Gedankenversunken nickte Keri, während sie fortfuhr, den Raum zu abzusuchen. Mags lächelte und wartete geduldig. Als Keri fertig war und nichts gefunden hatte, setzte sie sich wieder.
„Also, es ist so“, sagte sie und erzählte, was sich zugetragen hatte mit Cave, wovon Mags schon vieles kannte.
Tatsächlich hatte ihre Freundin ihr erst kürzlich geholfen, Informationen von einem Auftragskiller zu bekommen, der eine Verbindung zu Cave hatte. Dieser Mann war nur bekannt unter dem Namen Schwarzer Witwer, eine mysteriöse Figur, der einen schwarzen Lincoln Continental ohne Nummernschilder fuhr.
Vor Monaten hatte Keri in Aufnahmen einer Überwachungskamera gesehen, wie er ganz locker den Mann umbrachte, der Evie festgehalten hatte, wie er Evie in seinen Kofferraum gedrängt und mit ihr in die Nacht verschwunden war, alles, wie Keri vermutete, auf Befehl von Cave.
Irgendwie hatte Mags es geschafft, anonym Kontakt zu dem Schwarzen Witwer aufzunehmen.

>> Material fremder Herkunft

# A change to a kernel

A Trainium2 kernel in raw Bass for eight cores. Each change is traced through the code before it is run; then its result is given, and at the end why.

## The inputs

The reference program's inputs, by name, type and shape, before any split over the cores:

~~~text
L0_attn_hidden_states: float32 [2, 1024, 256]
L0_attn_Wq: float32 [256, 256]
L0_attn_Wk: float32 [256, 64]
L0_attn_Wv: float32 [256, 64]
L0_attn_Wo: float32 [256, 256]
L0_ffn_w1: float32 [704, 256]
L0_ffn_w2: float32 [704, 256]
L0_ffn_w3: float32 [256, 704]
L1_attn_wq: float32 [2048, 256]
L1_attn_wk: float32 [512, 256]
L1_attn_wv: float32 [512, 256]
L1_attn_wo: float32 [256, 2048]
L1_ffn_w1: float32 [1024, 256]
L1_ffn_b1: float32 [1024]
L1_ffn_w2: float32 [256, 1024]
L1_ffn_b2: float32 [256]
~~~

Wie sich herausstellte, hatte er kein Problem damit, für einen gesalzenen Preis Informationen über Evies Aufenthaltsort preiszugeben. Er schien niemandem gegenüber loyal zu sein, was Keri gut passte, denn durch seine Informationen hatte Keri ultimativ von dem Vista-Event erfahren.
Obwohl einige Details, so wie die Verbindung zum Schwarzen Witwer, nichts Neues waren für Mags, sagte sie nichts. Sie unterbrach kein einziges Mal, zog aber einen Schreibblock heraus und machte sich gelegentlich Notizen. Sie hörte aufmerksam zu, vom Anfang bis zu dem Punkt, als Susan Granger an diesem Morgen angerufen hatte, um von Evie als Blutpreis bei der Vista zu berichten.
Als sie sicher war, dass Keri alles erzählt hatte, stellte sie eine Frage.
„Ich verstehe dein Dilemma, Keri. Und ich bin genauso entsetzt wie du. Aber ich verstehe trotzdem nicht, warum du über Hunderten von Papieren über Mr. Cave sitzt?“
„Weil ich nicht mehr weiter weiß, Mags. Ich habe keine Spuren mehr. Ich habe keine Anhaltspunkte mehr. Das einzige, was ich weiß, ist, dass Jackson Cave irgendwie in den Fall meiner Tochter verwickelt ist.“
„Und da bist du dir sicher?“, fragte Mags.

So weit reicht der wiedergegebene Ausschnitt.